I hope my explanation is much more clear and is helpful.

Mary

I didn't think you were urging me either way, it's all good :). I know I need to continue to heal myself and that includes dealing with my feelings toward my mother and other things that have nothing to do with my husband. I guess my concern is that's going to be hard to do if I'm putting all my energy into my marriage.I got lost in the relationship the past couple of decades and I suppose I'm afraid of that happening again. I've considered going away but didn't end up doing it. I am reconsidering this now. I think some time out might be necessary.

I've tried the pro-con list but never thought of the weighting idea that is a good one. How important is my independence to me? I'll have a long hard think about it.

Very useful, thank you Mary

GW

How are you going GW?

I am dropping by to see what is happening with you. Are your thoughts becoming more clear? It is hard to get the emotion out of the way and concentrate on practicalities because so much of the happenings are emotional. I know when I was making decisions to leave or not and still in my life now, I find myself swamped by the emotions I experience. I am learning to cope with this but sometimes having a good cry can feel cleansing (so long as no one sees me).

Going away for a few days may be the best way to collect your thoughts and make decisions.

Cheers

Mary

Thanks for checking on me Mary :-).

Some days I feel much better, like maybe we are going to find a way through this and rebuild our relationship. Hub really is doing a lot of work on himself and there is more trauma there from his childhood than I was aware of. I've gotten stronger though. I am saying what I mean more, I am not caving and doing whatever it takes to make him feel better. I've told him he needs to feel his emotions, bad and good, because he's been shutting them down his whole life. Emotionally he's like a 5 year old sometimes. So he's not ready to give me the kind of support I need, and I'm waiting to see if he ever will be. Or if I'll ever trust him enough to let him, I suppose.

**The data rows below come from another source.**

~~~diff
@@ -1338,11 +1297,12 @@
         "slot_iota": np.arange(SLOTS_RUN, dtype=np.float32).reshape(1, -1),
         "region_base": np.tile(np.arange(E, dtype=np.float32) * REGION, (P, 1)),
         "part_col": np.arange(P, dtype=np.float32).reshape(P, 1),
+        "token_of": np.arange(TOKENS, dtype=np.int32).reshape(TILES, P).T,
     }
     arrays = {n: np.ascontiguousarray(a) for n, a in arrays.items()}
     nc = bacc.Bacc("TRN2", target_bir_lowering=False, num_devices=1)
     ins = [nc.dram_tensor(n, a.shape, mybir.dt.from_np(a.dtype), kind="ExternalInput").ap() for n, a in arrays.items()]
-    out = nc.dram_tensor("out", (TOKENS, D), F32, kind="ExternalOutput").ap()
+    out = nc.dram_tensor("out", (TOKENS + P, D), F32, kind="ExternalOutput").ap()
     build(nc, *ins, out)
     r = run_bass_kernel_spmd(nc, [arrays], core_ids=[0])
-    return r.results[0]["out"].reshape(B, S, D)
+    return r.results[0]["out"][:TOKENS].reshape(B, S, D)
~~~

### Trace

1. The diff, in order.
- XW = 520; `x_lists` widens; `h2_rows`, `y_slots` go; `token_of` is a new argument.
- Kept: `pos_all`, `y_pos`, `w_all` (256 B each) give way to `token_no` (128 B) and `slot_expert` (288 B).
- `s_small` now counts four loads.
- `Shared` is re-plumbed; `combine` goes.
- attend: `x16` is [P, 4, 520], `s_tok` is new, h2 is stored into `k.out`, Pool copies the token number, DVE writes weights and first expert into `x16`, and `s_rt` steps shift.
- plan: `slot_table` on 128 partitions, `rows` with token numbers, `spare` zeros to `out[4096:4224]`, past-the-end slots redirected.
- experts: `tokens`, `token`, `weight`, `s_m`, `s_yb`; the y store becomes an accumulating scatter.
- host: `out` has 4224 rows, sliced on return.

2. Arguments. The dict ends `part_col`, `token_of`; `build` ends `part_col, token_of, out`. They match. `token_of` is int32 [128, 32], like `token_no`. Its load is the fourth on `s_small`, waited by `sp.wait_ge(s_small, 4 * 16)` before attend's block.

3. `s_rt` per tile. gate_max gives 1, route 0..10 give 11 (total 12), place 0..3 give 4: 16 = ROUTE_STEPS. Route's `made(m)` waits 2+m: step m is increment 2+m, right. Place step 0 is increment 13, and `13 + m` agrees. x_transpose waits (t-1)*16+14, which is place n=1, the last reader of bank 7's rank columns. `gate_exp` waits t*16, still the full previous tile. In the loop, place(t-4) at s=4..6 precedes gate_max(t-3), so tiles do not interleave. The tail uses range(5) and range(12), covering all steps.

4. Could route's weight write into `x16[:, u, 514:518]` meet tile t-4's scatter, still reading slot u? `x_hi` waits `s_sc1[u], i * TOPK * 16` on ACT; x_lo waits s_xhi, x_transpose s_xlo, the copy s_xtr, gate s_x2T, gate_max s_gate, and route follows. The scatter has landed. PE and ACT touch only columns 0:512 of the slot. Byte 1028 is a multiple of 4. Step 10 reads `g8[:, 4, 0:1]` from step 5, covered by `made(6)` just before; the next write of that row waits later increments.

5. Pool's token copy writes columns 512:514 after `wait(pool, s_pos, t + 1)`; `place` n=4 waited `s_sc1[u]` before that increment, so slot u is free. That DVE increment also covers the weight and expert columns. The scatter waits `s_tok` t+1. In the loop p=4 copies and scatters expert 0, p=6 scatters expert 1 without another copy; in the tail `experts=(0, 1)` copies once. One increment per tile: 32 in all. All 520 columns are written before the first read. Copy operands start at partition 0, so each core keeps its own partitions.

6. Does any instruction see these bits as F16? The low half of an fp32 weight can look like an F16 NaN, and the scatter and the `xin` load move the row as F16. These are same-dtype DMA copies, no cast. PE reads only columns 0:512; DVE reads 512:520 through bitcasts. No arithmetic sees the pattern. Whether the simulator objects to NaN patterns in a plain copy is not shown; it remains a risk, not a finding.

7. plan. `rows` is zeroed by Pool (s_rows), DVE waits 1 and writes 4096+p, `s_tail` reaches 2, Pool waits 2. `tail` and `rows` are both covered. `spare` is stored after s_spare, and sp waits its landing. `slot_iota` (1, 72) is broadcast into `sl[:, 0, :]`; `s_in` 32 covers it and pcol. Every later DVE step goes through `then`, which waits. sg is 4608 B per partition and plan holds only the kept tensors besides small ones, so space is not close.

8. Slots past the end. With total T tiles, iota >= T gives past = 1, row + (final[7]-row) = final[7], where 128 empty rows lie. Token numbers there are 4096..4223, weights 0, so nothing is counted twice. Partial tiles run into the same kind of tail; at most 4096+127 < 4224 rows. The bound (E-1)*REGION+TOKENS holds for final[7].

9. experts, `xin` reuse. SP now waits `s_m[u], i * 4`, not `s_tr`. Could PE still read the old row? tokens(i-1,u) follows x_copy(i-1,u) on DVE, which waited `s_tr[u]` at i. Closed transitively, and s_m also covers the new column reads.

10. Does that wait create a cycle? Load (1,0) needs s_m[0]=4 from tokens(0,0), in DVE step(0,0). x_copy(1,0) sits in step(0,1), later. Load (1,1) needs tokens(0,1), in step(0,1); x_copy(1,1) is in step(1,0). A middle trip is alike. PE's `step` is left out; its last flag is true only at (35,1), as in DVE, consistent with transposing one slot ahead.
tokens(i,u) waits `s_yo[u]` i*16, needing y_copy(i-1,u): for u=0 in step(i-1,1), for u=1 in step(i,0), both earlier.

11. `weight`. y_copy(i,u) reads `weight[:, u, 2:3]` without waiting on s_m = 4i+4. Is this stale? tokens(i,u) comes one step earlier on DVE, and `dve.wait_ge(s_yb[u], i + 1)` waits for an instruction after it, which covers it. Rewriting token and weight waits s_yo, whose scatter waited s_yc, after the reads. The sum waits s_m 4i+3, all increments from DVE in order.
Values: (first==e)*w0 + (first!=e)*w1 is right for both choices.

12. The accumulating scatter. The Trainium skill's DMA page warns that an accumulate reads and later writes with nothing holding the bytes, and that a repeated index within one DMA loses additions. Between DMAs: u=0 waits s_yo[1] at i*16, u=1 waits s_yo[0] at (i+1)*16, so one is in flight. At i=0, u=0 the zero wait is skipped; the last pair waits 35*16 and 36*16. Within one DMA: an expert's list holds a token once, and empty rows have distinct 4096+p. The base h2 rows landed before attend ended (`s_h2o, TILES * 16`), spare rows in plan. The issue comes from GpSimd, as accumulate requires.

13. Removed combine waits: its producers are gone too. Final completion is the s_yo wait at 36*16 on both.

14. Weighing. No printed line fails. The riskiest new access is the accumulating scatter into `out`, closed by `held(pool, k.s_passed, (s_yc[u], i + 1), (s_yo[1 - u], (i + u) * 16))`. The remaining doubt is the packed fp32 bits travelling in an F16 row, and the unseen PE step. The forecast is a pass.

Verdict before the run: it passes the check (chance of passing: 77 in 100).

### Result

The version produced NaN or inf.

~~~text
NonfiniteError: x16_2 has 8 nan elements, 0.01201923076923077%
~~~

Other days I still feel like packing it all in right now. It will all probably come to a head soon as he has said he want to work toward having intimacy again and I still feel totally averse to the idea. Not sure how I'm going to resolve. The therapist said it's not a good idea to put a timeline on these things but I feel like there's one there anyway, ticking away. If in another 6 months I still cringe when he touches me I feel like I'll have to call it. Because you can't share a bed with someone when you feel like that.

Thanks again for checking in, it means a lot. I feel like I've been yammering about this so long everyone must be getting sick of me.